Coffeeshops nicht aussichtslos

Bezirk Friedrichshain-Kreuzberg plant weiter Modellprojekt für legalen Cannabisverkauf

  • Tim Zülch
  • Lesedauer: 3 Min.
Der Bezirk Friedsrichshain-Kreuzberg will Coffeeshops am Görlitzer Park eröffnen. Ziel ist, den Markt zu legalisieren. Doch die Hürden sind hoch.

Noch herrscht viel Unsicherheit, was die Einrichtung einer legalen Abgabestelle für Cannabisprodukte in der Nähe des Görlitzer Parks in Berlin-Kreuzberg betrifft. Ende letzten Jahres beschloss der Bezirk Friedrichshain-Kreuzberg die Einrichtung einer solchen Abgabestelle, die üblicherweise Coffeeshop genannt wird.

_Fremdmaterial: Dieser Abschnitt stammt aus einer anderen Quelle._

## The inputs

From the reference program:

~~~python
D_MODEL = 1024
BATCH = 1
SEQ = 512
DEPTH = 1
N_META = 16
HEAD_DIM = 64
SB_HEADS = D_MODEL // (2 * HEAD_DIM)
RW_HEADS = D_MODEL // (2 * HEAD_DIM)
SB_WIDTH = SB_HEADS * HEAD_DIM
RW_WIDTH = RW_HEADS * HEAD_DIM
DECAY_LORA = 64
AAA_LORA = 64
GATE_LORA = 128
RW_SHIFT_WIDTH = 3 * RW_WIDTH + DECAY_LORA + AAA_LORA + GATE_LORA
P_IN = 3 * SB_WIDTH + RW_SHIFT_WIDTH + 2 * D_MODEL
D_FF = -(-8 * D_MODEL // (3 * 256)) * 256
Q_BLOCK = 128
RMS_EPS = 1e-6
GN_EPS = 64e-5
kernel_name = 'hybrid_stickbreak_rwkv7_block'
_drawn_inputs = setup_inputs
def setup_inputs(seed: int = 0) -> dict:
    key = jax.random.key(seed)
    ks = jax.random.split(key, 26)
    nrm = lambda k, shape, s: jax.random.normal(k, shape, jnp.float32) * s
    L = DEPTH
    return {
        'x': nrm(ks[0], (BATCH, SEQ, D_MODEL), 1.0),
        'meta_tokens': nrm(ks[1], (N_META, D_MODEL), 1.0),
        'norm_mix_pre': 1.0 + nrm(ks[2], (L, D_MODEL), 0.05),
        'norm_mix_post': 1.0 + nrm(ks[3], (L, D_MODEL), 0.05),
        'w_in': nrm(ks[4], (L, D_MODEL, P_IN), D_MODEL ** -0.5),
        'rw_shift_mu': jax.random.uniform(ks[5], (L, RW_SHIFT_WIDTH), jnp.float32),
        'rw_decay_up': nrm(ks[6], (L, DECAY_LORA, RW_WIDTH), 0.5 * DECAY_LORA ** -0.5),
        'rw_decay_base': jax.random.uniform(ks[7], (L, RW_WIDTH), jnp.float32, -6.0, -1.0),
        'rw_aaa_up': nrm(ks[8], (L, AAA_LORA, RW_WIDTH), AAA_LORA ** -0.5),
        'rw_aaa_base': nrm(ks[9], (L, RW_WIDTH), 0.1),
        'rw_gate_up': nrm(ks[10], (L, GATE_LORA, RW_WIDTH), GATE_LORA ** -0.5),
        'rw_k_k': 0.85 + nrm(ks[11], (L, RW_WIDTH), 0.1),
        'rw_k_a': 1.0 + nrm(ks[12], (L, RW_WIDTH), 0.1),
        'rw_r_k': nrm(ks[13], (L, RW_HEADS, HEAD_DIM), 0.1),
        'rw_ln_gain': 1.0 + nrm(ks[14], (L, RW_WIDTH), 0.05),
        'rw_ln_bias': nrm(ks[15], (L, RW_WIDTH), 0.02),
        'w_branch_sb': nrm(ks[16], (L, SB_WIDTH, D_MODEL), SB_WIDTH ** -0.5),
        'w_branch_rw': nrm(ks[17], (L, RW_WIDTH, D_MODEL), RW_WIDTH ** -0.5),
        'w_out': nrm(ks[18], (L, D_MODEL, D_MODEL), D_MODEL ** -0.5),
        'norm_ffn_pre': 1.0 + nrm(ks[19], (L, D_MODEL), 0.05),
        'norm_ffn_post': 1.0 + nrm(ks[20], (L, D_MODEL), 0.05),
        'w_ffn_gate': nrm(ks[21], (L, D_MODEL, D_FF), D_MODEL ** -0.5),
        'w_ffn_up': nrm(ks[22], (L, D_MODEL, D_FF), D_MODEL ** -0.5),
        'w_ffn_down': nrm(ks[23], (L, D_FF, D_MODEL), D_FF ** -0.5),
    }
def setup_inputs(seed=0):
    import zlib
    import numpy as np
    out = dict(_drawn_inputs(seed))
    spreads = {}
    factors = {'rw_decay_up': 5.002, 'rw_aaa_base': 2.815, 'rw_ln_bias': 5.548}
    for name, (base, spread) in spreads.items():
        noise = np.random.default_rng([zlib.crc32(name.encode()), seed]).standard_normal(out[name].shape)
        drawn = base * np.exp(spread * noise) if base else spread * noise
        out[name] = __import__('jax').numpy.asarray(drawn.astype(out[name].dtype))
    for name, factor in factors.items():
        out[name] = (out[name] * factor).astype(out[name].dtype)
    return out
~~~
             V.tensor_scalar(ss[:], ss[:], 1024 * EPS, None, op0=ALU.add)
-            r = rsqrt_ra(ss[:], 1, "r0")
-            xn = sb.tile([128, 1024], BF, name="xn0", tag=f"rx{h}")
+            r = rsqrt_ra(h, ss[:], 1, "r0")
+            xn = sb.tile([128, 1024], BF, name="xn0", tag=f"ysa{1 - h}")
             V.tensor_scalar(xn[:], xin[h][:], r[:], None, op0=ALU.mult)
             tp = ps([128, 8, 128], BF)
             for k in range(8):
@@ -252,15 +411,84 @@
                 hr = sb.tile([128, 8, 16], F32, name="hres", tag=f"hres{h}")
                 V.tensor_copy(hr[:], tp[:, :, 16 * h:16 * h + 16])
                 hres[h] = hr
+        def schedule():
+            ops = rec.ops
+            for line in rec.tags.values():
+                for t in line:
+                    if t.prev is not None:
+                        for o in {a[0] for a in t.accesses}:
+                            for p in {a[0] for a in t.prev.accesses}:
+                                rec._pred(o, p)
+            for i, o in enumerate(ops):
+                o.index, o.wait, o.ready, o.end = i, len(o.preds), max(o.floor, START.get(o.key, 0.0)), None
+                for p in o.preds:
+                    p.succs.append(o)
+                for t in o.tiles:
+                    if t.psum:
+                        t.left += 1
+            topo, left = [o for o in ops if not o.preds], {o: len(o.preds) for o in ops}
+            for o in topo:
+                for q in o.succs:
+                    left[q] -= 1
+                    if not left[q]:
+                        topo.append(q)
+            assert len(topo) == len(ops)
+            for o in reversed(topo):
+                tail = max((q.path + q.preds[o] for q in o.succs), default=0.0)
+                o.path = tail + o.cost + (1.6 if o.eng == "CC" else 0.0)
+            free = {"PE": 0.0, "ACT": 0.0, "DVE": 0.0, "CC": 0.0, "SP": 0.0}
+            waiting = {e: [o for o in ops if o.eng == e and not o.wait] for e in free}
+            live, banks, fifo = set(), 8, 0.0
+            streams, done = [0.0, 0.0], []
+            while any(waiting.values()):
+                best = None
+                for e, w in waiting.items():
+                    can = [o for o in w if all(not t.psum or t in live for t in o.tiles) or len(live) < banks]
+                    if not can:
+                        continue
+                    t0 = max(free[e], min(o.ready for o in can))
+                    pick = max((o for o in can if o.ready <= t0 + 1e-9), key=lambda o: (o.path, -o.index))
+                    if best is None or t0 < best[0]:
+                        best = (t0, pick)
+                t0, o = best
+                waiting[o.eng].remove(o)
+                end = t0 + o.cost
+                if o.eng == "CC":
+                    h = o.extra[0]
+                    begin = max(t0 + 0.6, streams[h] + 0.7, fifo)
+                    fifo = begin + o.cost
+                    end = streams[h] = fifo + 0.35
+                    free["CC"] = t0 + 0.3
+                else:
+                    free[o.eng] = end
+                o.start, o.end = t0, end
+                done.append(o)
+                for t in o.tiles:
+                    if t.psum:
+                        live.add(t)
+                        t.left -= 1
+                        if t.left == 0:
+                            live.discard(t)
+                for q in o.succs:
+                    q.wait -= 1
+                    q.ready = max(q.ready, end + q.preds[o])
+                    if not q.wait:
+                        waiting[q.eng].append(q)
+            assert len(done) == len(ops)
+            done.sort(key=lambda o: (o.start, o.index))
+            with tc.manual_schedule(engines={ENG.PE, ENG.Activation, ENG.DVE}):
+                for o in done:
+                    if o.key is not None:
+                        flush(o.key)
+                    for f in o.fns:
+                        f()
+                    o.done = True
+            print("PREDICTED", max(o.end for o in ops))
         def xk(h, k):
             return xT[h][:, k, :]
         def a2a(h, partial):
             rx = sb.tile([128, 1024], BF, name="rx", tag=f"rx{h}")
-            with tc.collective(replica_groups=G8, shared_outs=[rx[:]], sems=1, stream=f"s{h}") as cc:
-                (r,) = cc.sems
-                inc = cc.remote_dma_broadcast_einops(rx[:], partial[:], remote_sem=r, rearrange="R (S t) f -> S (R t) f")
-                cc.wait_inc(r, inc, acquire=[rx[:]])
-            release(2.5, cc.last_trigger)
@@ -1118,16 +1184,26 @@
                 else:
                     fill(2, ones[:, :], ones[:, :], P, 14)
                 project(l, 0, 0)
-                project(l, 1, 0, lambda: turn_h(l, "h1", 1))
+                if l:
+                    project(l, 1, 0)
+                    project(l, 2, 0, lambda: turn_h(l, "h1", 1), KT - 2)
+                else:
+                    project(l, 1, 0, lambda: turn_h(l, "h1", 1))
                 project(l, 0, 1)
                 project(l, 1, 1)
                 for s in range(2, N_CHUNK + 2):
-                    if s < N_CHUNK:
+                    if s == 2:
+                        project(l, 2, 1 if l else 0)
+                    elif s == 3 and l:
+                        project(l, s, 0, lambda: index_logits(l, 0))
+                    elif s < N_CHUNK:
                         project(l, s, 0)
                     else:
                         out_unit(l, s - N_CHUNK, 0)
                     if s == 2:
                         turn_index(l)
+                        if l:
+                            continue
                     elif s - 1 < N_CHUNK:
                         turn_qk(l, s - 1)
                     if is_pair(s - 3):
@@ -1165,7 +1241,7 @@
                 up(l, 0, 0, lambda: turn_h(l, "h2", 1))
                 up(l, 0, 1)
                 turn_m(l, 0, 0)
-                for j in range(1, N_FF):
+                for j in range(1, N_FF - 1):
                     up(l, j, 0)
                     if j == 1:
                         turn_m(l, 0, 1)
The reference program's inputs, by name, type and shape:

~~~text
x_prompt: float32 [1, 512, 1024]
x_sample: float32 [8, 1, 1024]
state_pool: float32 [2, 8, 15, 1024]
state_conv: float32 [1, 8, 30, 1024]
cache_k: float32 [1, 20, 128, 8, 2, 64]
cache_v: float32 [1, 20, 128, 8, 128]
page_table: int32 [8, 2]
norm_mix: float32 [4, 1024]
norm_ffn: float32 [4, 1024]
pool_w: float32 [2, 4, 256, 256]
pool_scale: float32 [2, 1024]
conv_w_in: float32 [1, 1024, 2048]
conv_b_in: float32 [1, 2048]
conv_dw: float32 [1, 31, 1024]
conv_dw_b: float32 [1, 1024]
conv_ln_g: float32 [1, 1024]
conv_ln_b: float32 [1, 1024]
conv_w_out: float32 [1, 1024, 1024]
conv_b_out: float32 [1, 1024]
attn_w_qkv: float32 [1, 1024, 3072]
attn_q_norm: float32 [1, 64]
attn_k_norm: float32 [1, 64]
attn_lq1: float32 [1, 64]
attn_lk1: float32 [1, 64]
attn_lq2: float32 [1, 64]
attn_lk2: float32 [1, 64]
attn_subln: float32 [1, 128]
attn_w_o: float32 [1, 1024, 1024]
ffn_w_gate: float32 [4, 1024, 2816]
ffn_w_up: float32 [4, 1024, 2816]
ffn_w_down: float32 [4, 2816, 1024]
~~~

Der Verkauf von Cannabisprodukten ist grundsätzlich verboten, beispielsweise in den Niederlanden wird er geduldet. Am Mittwochabend nun waren zwei Experten für eine Anhörung in den Saal der Bezirksverordnetenversammlung geladen. Mit ihnen wollte man erörtern, welche rechtlichen Möglichkeiten bestehen, trotz Verbot Coffeeshops im Rahmen eines Modellprojekts einzurichten. Dass die Aufgabe groß werden wird, wurde in der Anhörung schnell klar. 1997 hat beispielsweise Schleswig-Holstein ein Modellprojekt beantragt, bei dem die Abgabe von Cannabis an Erwachsene in Apotheken erforscht werden sollte. Das zuständige Bundesamt für Arzneimittel und Medizinprodukte (BfArM), damals unter Gesundheitsminister Horst Seehofer (CSU), lehnte jedoch ab.

Dass es dennoch Möglichkeiten gibt, es zu schaffen, waren sich die beiden Wissenschaftler Ulrich Gassner und Cornelius Nestler bei der Anhörung sicher. Zumindest jedoch zwei Kriterien müsste ein wissenschaftliches Modellprojekt zur kontrollierten Abgabe von Cannabis erfüllen, so Gassner, Medizinrechtler von der Universität Augsburg. Erstens: »Sicherheit und Kontrolle« müssen gewährleistet sein. Und zweitens: Der Missbrauch der abgegebenen Substanzen muss möglichst weitgehend verhindert werden. »Einige wenige Coffeeshops in Kreuzberg könnte man besser kontrollieren«, sagte Cornelius Nestler. Allerdings kämen notwendigerweise auch auf die Käufer Pflichten zu. So müssten diese wenigstens über Missbrauchsrisiken belehrt werden. Auch eine Registrierung sei denkbar. Außerdem, so Nestler, sei es nötig, Polizei und Staatsanwaltschaft mit ins Boot zu holen. Wenn die Polizei jeden Käufer nach Verlassen des Coffeeshops kontrolliere, sei das Projekt schnell gescheitert. Das hingegen sah Medizinrechtler Gassner etwas anders. Er argumentierte: »Das im Rahmen dieses Modellprojekts erworbene Cannabis hat einen legalen Aggregatzustand. Das müssten auch Polizisten in Bayern akzeptieren.« Es könnte beispielsweise mit einem Zertifikat verkauft werden, dass bei einer Kontrolle vorgezeigt werden kann. Eine diesbezüglich mögliche Fragestellung sei, so Nestler, wie sich der illegale Verkauf von Drogen verändere, wenn auch legal abgegeben werde - und ob sich die Szene davon beeindrucken lasse.

Am Ende der Veranstaltung jedoch gab es Widerspruch aus dem Publikum. Ein Anwohner fragte, ob man dem Problem nicht mit mehr Polizei beikommen könne. Eine andere Zuhörerin sorgte sich, dass das legal erworbene Cannabis an Minderjährige weitergegeben werden könne. Spontan trat Bezirksbürgermeisterin Monika Herrmann (Grüne) ans Rednerpult. Die Sorgen seien nachvollziehbar, sagte sie. Doch Verbieten funktioniere nicht. Es gebe »derzeit in Berlin keinen Ort, wo die Polizei so oft und in so großer Stärke präsent ist«, doch dies habe bisher wenig genutzt. Außerdem sei es sehr wichtig, Kontrolle über den Verkauf zu haben. »In jedem Supermarkt muss man den Ausweis zeigen, will man eine Flasche Alkohol kaufen. Den Cannabisverkauf aber kontrolliert momentan keiner«. Darum sei eine andere Drogenpolitik nötig, so Herrmann.